4.4.4. Evaluation of Cortisol Levels by ELISA Assay
The concentration of cortisol in H295R cell culture supernatant samples was evaluated using the enzyme-linked immunosorbent assay (ELISA) with commercially available test kits. Samples were diluted where necessary; the standards of known concentration and the blanks were prepared for the elaboration of calibration lines. Samples and standards were incubated together with the primary antibody, and then with the secondary antibody in multiwell plates. Finally, the peroxidase enzyme substrate conjugated to the secondary antibody was added to develop a colored product. The absorbance values are related to the cortisol concentration according to an exponential trend. The absorbance was recorded by spectrophotometer at a wavelength of 450 nm. The data obtained were processed with the MyAssay software (
https://www.myassays.com/index.html, accessed on 22 January 2024).
4.5. Statistical Analysis
For the MTT assay performed on the H295R cell line and the Caco2 cell line, the concentrations of cortisol tested with the ELISA assay, and the percentages of degradation of the S. lateriflora extract components analyzed by RP-UHPLC-PDA-ESI-MS/MS, data were expressed as mean ± standard deviation (SD) from three biological replicates.
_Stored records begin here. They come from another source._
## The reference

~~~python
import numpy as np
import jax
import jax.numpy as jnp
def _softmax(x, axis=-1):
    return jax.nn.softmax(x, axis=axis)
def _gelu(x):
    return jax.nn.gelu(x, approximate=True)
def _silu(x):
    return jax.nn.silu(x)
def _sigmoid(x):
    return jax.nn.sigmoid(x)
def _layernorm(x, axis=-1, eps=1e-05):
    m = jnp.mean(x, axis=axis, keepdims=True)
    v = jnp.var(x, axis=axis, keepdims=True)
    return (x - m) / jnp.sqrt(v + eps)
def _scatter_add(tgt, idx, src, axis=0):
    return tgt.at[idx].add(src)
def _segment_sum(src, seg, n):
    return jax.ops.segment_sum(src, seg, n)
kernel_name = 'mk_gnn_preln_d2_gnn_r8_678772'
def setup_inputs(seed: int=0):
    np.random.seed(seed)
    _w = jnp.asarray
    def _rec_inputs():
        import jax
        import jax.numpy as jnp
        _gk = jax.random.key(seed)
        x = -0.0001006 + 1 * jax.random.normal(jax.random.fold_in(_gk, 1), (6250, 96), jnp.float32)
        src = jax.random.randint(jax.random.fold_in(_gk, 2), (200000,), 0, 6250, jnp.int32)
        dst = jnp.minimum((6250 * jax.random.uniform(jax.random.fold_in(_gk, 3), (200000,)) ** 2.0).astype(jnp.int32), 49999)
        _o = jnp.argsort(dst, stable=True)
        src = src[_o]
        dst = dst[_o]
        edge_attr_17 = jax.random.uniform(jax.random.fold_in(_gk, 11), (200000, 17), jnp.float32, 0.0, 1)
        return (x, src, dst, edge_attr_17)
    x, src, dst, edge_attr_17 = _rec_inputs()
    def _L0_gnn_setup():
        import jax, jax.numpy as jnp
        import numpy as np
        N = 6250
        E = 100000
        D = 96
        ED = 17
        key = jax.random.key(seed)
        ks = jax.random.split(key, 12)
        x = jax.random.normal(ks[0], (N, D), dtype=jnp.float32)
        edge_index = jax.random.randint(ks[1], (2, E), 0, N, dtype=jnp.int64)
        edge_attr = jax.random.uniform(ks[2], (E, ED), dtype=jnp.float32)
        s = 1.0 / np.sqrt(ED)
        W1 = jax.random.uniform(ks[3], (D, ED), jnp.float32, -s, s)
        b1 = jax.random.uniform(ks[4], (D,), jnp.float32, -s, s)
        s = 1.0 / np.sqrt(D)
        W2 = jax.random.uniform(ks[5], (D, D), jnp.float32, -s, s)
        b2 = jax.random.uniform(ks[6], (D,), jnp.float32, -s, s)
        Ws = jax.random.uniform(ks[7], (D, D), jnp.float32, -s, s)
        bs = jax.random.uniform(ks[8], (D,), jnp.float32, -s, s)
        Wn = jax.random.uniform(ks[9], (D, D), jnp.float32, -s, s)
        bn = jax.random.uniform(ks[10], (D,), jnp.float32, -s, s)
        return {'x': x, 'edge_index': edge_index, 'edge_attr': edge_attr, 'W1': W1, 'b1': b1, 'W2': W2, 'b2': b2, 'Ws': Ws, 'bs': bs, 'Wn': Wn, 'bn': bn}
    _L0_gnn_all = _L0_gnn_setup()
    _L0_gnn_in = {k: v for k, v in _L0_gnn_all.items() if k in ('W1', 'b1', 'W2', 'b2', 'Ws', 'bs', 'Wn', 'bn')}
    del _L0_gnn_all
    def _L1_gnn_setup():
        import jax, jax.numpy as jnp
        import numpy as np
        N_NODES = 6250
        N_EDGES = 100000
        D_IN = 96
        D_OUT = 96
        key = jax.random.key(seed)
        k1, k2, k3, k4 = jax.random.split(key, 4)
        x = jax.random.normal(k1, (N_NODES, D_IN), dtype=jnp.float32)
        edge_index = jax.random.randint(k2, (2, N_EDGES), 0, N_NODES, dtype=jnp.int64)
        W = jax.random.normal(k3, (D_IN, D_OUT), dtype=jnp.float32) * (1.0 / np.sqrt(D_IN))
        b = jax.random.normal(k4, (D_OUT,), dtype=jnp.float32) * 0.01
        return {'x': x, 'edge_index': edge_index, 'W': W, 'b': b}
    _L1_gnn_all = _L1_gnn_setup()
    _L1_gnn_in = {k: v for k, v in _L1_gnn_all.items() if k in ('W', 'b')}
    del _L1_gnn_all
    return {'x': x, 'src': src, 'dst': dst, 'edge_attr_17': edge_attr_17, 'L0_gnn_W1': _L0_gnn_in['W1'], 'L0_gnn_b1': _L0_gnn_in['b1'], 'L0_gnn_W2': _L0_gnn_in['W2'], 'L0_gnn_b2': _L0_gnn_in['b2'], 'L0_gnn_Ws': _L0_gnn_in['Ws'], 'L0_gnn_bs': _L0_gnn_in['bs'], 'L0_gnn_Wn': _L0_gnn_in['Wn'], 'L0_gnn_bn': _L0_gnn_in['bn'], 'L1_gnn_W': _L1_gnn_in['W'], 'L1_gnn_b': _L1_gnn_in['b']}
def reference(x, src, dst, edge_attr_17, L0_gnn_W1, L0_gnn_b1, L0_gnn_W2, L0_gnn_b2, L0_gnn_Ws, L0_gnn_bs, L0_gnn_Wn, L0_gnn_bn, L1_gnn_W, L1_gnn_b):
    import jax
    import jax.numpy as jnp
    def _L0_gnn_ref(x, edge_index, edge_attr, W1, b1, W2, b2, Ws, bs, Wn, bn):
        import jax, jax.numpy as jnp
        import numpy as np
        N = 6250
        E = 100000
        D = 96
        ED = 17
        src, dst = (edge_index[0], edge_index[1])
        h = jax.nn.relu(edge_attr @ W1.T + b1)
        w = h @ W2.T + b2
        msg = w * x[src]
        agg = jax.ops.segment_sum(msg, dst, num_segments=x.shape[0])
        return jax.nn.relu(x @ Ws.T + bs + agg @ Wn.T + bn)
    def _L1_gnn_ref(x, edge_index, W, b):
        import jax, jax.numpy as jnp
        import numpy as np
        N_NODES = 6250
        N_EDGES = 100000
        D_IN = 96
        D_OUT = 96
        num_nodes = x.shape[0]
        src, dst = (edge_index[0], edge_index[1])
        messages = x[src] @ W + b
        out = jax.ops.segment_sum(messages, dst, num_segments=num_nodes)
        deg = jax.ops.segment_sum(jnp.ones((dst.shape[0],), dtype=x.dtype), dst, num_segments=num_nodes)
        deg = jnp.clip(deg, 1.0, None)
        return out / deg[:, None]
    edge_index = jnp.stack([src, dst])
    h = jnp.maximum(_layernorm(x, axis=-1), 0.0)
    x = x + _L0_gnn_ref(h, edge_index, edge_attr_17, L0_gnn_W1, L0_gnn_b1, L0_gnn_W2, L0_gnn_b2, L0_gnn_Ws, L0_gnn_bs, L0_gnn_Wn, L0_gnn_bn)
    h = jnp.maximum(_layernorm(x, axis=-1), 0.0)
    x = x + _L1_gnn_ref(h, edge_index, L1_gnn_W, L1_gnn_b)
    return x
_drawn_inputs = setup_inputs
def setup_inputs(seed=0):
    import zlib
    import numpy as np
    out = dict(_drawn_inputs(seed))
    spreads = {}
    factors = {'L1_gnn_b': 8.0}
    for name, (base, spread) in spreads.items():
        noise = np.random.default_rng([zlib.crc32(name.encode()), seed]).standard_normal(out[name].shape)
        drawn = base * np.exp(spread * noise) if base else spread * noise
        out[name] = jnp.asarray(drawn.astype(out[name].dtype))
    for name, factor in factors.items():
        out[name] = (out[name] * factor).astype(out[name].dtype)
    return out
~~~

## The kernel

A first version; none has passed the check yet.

Concerning the viability percentages of the H295R cell line and the Caco2 cell line, and the concentrations of cortisol, the statistical comparison among groups was conducted using one-way ANOVA followed by Dunnett’s post hoc test for multiple comparisons to determine significance, which was set to p < 0.05. The statistical analyses were performed using GraphPad Prism, version 8 (San Diego, CA, USA).